_What you have to do:_
In the entries that follow, the first line to write out is the one containing "11. Weighing: a", and the last is the one containing "simulate(): machine quiescent". Reproduce that stretch exactly, with nothing before or after it.

_Listed entries:_
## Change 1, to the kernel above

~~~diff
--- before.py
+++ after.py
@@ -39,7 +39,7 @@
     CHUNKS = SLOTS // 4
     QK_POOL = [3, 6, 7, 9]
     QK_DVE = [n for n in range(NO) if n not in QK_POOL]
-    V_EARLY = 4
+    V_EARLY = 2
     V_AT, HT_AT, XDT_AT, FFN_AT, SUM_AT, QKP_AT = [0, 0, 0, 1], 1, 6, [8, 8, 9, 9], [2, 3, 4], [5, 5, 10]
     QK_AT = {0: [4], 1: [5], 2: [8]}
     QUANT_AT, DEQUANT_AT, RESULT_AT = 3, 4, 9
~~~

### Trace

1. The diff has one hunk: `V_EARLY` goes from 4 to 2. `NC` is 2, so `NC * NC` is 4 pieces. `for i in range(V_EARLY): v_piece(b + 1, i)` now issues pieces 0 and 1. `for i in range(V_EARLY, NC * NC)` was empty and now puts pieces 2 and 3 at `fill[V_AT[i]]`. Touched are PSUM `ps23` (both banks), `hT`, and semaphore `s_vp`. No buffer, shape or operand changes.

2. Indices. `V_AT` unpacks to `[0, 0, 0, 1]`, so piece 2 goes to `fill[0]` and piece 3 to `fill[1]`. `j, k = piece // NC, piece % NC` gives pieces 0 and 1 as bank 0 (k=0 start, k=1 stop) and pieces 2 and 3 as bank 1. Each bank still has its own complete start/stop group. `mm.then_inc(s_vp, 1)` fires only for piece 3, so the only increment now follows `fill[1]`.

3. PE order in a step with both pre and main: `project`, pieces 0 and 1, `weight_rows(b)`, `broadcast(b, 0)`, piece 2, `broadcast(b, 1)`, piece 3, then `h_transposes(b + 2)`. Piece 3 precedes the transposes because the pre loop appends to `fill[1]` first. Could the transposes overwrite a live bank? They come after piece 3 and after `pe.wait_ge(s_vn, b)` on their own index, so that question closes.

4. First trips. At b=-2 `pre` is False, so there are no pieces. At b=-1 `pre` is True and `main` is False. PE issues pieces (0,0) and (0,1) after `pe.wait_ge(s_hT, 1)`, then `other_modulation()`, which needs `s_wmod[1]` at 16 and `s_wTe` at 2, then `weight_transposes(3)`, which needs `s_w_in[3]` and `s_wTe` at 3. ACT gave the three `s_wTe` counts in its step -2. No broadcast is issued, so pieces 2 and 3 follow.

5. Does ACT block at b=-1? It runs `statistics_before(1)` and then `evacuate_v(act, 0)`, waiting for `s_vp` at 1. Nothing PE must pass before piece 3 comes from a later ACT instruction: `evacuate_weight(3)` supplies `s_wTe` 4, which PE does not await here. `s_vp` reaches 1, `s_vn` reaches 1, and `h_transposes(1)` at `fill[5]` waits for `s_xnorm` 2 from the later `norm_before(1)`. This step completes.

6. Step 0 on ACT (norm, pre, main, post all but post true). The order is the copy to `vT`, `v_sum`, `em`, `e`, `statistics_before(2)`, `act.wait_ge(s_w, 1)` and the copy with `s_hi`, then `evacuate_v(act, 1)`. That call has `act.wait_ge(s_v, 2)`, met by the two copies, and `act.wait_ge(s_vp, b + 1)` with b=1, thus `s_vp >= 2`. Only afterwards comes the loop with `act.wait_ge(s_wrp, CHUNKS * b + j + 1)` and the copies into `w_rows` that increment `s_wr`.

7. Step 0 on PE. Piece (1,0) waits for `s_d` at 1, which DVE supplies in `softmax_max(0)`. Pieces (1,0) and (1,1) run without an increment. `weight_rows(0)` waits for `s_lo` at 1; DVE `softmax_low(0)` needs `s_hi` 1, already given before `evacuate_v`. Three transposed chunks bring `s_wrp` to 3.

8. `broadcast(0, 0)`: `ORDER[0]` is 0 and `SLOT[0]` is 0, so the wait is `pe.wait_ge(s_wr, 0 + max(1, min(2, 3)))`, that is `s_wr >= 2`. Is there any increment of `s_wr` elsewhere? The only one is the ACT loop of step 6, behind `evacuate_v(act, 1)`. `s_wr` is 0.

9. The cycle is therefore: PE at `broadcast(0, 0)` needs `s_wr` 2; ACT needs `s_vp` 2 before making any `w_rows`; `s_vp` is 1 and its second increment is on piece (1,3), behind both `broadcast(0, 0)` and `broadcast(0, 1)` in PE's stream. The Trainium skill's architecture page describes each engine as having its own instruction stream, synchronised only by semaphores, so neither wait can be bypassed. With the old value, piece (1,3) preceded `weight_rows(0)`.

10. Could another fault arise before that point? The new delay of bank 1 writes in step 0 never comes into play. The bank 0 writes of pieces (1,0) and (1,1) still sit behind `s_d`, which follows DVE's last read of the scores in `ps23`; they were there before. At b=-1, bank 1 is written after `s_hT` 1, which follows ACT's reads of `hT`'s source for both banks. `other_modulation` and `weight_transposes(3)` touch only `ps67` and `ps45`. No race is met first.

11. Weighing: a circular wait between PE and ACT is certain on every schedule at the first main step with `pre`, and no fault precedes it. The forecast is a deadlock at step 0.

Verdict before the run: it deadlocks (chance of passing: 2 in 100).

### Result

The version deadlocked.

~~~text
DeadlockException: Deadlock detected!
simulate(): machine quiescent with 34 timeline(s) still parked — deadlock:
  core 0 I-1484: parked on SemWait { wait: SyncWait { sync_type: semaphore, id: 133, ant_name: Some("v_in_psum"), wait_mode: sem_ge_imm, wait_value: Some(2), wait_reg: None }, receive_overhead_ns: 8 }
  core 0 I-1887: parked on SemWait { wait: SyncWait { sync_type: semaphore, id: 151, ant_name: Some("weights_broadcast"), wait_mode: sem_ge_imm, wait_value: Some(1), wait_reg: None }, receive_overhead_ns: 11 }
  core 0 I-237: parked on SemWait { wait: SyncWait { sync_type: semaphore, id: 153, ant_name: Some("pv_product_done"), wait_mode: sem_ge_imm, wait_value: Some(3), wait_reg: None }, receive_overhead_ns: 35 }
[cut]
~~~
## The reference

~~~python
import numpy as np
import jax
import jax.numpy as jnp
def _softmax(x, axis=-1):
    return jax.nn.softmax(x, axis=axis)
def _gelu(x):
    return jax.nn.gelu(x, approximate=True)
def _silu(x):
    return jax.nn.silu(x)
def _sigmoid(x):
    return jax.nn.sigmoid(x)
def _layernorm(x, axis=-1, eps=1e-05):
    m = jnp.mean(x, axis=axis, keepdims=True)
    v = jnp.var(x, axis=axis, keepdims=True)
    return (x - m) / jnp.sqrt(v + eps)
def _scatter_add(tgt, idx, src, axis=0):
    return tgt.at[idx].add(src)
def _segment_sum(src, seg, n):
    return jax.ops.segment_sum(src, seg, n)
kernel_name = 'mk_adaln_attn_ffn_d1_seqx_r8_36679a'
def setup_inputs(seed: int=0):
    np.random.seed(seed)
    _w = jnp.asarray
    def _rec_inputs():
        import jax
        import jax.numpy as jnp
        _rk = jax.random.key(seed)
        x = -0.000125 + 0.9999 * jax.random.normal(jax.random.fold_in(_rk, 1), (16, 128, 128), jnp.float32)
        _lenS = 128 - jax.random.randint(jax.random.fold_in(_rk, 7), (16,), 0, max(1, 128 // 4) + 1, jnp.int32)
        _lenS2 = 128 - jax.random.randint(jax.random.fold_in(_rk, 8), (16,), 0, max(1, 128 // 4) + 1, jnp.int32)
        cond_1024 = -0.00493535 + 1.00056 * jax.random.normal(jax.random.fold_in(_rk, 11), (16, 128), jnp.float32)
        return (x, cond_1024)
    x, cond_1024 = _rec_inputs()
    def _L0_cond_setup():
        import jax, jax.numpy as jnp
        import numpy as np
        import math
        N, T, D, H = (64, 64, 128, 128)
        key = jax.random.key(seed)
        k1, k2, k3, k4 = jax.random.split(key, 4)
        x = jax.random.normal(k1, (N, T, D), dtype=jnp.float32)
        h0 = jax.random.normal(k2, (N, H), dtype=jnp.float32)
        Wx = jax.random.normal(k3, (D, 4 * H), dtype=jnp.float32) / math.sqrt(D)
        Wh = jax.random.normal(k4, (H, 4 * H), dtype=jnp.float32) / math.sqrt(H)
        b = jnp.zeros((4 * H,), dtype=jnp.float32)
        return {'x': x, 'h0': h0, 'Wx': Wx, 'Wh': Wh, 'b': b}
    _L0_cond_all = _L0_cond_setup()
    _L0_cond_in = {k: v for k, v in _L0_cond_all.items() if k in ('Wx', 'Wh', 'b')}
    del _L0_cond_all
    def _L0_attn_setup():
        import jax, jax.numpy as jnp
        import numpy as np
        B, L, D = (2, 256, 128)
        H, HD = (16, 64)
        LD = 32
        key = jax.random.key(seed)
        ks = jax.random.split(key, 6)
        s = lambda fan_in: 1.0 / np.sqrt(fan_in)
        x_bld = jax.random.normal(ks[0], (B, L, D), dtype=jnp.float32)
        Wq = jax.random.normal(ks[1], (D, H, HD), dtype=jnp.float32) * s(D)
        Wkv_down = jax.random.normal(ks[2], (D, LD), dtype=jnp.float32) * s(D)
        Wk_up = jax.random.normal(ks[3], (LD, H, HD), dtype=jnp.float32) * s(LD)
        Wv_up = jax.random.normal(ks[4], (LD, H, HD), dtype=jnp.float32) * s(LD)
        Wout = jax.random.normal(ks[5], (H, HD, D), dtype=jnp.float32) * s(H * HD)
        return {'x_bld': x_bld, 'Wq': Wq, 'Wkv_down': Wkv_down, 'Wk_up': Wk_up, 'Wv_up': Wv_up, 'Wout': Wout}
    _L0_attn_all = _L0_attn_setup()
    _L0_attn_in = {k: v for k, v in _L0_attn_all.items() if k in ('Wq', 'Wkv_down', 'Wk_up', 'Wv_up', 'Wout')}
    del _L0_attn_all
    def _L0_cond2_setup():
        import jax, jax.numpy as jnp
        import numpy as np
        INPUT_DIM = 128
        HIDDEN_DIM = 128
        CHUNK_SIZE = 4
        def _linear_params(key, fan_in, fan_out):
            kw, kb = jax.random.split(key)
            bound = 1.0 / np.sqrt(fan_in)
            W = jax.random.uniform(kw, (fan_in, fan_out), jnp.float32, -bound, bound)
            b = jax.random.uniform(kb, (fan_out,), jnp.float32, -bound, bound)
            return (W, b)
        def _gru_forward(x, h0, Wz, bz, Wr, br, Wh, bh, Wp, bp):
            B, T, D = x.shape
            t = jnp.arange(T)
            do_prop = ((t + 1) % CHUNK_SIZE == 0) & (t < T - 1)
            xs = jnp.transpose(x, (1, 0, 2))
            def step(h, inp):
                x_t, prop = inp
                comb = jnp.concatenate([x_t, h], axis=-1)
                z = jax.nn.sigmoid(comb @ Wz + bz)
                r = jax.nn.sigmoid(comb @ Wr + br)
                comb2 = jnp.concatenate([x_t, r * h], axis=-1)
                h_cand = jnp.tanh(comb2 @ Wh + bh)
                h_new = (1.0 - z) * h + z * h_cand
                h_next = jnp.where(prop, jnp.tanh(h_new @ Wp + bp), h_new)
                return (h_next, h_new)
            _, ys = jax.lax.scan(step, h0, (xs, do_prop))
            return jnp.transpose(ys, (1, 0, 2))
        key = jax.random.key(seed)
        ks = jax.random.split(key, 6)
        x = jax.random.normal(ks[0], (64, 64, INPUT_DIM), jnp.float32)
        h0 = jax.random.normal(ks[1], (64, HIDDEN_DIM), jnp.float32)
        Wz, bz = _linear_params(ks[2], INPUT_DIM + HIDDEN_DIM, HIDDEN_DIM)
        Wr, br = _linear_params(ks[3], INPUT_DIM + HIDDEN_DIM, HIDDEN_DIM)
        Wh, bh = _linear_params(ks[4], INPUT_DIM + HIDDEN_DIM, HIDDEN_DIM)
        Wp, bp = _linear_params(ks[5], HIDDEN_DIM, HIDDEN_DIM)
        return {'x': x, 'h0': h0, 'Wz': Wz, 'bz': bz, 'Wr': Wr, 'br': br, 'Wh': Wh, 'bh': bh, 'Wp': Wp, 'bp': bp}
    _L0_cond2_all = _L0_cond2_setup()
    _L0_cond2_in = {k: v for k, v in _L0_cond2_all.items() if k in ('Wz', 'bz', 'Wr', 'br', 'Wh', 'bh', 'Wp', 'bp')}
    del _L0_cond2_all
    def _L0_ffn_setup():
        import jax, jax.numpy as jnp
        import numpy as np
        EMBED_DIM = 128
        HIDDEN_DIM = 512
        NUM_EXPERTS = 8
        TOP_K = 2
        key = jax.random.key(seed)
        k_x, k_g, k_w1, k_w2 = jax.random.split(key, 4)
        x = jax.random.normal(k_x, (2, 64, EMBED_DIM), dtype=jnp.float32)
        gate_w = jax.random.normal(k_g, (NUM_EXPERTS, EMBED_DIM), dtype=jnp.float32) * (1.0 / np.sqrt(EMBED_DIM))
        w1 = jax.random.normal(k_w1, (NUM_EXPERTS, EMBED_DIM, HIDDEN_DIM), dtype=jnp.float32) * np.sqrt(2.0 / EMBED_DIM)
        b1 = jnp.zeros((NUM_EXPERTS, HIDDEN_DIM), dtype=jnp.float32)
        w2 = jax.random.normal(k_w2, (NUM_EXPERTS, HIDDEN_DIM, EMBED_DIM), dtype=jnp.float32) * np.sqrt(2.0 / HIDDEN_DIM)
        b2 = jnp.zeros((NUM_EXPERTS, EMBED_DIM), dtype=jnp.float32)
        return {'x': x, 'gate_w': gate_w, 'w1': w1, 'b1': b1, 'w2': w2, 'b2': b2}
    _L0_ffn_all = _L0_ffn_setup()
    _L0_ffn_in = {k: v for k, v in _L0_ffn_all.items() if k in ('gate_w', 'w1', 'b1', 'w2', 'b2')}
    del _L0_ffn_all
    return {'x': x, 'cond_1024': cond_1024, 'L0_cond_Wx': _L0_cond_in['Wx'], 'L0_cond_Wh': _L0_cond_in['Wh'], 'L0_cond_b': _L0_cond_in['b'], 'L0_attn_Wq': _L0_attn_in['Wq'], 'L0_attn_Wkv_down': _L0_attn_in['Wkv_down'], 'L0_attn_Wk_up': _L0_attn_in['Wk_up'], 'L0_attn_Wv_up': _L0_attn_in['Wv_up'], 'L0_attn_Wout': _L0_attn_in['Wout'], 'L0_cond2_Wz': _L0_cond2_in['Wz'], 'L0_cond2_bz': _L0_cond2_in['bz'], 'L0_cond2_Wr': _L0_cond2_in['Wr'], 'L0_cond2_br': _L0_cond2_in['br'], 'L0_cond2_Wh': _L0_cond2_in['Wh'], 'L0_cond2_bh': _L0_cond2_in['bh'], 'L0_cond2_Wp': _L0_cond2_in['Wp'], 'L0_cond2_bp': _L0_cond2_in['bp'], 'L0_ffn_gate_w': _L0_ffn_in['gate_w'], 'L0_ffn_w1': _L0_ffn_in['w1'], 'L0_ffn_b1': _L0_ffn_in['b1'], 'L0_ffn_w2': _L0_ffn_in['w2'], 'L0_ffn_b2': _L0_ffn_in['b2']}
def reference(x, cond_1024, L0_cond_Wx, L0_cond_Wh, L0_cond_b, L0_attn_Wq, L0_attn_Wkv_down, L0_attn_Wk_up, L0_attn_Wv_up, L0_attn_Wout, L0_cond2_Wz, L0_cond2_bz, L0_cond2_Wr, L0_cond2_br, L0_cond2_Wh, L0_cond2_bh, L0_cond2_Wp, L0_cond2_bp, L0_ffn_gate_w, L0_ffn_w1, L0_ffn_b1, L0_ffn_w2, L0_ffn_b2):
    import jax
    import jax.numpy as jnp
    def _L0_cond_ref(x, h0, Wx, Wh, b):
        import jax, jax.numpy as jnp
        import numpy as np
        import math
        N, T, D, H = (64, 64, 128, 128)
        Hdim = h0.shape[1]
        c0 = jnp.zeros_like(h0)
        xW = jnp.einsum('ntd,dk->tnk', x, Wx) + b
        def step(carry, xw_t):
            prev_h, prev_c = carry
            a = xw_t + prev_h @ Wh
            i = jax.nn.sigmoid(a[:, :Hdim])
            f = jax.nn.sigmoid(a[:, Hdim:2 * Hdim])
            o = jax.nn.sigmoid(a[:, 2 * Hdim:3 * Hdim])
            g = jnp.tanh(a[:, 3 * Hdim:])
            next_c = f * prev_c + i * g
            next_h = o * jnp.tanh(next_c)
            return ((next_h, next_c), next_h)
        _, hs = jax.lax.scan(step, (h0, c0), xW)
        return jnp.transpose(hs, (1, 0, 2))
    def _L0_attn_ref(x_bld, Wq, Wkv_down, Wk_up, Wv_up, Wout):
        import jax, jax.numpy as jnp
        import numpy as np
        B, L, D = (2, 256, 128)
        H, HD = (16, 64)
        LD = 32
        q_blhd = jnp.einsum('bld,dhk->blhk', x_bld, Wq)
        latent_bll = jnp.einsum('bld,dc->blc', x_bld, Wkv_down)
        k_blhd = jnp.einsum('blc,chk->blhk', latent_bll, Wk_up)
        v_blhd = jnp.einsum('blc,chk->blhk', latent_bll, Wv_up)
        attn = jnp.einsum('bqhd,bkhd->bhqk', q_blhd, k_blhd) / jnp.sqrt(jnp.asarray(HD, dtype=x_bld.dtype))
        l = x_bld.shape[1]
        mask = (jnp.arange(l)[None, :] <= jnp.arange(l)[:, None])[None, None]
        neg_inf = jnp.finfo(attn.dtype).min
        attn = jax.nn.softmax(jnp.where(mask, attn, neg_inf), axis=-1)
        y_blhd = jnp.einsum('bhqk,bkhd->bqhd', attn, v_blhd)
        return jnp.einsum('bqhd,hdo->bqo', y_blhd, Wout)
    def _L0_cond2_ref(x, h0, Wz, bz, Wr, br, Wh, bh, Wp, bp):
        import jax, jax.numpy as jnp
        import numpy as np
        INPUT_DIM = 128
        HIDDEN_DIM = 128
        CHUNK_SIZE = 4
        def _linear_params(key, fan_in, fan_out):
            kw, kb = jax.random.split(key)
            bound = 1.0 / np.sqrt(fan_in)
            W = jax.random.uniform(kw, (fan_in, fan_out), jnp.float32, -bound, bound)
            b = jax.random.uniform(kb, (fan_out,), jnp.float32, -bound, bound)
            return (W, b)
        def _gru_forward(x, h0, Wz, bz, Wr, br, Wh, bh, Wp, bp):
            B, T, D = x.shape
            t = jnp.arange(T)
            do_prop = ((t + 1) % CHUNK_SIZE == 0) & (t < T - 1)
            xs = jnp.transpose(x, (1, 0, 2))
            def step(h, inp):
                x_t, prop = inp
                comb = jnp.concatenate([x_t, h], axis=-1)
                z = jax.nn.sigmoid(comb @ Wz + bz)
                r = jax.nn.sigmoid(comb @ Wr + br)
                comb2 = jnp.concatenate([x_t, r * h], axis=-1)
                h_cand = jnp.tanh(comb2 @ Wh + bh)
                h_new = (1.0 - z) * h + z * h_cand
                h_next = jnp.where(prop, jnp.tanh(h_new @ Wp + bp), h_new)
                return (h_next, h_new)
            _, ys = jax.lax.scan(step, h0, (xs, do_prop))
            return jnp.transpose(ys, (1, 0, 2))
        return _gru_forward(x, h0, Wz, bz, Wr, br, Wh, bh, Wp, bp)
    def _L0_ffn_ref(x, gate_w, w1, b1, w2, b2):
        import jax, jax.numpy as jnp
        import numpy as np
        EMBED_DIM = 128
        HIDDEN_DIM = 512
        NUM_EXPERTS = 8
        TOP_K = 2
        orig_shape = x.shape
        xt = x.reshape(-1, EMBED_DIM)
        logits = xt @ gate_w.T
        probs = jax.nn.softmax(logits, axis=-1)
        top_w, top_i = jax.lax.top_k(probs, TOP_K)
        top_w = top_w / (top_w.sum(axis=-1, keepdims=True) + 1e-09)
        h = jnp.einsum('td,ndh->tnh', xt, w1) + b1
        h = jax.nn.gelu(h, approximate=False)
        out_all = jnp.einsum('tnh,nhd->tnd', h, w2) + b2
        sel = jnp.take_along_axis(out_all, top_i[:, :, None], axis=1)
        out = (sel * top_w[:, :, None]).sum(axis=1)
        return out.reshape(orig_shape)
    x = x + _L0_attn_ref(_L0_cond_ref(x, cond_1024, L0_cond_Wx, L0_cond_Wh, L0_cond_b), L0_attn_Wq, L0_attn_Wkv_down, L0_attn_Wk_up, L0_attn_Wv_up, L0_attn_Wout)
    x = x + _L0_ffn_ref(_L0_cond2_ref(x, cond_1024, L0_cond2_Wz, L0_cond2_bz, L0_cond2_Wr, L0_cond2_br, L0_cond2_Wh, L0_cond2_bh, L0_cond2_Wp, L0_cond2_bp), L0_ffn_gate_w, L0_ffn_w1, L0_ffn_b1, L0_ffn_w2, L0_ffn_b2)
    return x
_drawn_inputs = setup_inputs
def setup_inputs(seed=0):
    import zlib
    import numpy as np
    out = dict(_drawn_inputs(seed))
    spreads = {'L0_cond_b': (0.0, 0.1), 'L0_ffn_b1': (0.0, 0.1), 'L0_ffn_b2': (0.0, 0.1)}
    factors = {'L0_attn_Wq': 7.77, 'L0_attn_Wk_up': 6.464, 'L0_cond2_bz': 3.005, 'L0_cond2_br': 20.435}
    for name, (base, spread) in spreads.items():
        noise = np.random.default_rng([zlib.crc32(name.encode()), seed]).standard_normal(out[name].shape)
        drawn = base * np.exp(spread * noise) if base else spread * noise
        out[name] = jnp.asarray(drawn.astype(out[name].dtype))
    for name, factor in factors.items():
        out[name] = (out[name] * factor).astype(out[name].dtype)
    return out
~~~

_Output for this task:_
11. Weighing: a circular wait between PE and ACT is certain on every schedule at the first main step with `pre`, and no fault precedes it. The forecast is a deadlock at step 0.

Verdict before the run: it deadlocks (chance of passing: 2 in 100).

### Result

The version deadlocked.

~~~text
DeadlockException: Deadlock detected!
simulate(): machine quiescent with 34 timeline(s) still parked — deadlock:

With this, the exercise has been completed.